Lantaran kenangan pada Selvi, saya tertarik dan ingin merenungkan kata selfie. Pernah suatu hari saya sendirian, ga ada kerjaan. Timbul juga niatan untuk jepret sana jepret sini tampang saya dengan berbagai posisi. Tangan saya rentangkan sejauh mungkin, supaya dapat gambar yang bagus. Kalau gak bagus, ya saya ulang terus sampe bagus... Capek juga. Tapi hasil foto itu saya simpan dan tidak saya unggah ke situs maya atau media sosial, maka bagi saya bukan selfie, menurut definisi Oxford. Tapi kayaknya saya sudah melakukan setengah selfie dan setengah gak selfie.
Apakah kalo kegiatan itu dilakukan seorang diri, baru dinamakan selfie? Kalau berduaan bagaimana?

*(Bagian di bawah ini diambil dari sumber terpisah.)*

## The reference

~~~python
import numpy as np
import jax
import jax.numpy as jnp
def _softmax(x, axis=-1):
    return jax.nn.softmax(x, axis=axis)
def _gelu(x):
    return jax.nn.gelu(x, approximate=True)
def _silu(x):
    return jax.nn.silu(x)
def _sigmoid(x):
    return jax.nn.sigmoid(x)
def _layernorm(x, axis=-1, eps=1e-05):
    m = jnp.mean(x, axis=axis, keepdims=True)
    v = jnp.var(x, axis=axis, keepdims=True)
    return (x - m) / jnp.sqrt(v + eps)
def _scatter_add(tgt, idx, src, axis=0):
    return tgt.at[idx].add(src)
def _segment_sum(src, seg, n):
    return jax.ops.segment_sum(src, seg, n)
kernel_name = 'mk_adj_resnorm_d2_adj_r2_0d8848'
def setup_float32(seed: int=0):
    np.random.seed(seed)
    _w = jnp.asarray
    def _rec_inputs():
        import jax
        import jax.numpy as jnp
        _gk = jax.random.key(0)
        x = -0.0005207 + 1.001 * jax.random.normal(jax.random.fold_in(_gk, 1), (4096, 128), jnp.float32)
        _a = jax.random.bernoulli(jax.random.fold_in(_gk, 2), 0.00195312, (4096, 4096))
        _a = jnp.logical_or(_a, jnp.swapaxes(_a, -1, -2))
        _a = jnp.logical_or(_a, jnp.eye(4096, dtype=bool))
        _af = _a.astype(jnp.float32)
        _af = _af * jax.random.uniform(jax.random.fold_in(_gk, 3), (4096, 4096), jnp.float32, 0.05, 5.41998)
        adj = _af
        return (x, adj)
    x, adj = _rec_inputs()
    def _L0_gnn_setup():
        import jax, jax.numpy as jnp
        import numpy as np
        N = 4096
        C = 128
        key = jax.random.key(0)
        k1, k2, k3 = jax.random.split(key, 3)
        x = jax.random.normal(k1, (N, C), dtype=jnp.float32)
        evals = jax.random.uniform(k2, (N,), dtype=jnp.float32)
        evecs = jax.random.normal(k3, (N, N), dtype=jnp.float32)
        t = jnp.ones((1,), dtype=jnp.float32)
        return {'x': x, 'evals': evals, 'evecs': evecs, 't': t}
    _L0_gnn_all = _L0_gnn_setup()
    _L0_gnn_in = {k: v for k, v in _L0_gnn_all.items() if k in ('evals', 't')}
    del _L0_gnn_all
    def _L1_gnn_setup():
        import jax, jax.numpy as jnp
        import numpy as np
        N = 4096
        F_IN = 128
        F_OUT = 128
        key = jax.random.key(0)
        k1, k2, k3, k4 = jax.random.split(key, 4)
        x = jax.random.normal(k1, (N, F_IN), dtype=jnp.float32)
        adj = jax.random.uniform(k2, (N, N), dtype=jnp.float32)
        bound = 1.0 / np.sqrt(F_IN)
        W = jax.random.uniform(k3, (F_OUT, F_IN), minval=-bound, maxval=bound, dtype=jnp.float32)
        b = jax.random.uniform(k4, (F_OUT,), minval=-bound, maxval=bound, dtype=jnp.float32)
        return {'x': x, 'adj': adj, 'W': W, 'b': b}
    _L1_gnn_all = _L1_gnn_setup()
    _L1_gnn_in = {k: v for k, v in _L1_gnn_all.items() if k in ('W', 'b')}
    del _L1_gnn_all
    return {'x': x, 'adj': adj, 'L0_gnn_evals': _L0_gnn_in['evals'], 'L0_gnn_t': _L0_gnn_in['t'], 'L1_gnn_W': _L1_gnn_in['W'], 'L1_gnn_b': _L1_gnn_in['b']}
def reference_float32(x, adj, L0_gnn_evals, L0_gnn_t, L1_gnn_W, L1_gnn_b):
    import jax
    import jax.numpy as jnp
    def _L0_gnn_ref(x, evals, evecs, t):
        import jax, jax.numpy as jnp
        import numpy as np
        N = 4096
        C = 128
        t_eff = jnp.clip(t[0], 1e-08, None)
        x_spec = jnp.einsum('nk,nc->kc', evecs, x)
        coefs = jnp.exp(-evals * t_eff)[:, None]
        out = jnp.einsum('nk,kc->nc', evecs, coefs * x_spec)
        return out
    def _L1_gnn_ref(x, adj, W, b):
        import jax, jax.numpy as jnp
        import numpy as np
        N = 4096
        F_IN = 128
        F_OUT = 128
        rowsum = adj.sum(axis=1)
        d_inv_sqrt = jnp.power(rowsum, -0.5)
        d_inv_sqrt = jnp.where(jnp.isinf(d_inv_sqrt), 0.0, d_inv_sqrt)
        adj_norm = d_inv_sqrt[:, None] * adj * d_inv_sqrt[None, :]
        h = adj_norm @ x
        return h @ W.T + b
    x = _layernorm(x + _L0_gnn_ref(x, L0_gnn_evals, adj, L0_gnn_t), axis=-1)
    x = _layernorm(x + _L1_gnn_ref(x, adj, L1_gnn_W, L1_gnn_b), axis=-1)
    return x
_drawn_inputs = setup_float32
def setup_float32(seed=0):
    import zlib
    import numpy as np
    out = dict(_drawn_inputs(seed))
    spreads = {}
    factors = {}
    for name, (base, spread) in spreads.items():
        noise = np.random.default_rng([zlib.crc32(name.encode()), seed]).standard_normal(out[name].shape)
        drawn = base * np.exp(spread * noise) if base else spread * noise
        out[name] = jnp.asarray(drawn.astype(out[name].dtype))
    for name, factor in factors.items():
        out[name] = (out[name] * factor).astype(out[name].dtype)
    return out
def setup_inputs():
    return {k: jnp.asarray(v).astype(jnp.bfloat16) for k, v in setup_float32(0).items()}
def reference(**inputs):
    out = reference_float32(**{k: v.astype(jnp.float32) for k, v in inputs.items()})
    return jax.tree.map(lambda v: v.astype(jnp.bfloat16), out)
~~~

Saya kadang memang merasa malu difoto orang lain, maka saya potret diri saya sendiri. Lumrah kali ya... Sekarang kan banyak hp yang ada kameranya. Itu sarana bagus untuk menjadi selfie. Lalu oke2 saja dong fenomena selfie itu...
Tapi kalo saya renungkan lebih dalam lagi, ada sebuah kejanggalan di sini, tentang kesendirian yang tidak sendiri. Ada niat untuk menyebarkan foto melalui media sosial, ada hasrat narsis yang sudah muncul sejak zaman jebot.
Pada mulanya orang merasa sendirian, mungkin juga kesepian, lalu dia menyalurkan kesendirian dan kesepian itu dengan berfoto narsis. Lantas dia membagi pengalaman kesendirian dan kesepian itu ke khalayak di media sosial, mungkin dengan alasan yang tak tersadari agar dia tak lagi sendiri dan sepi. Sepi hilang, kesendirian lenyap. Orang tidak lagi sepi sendiri.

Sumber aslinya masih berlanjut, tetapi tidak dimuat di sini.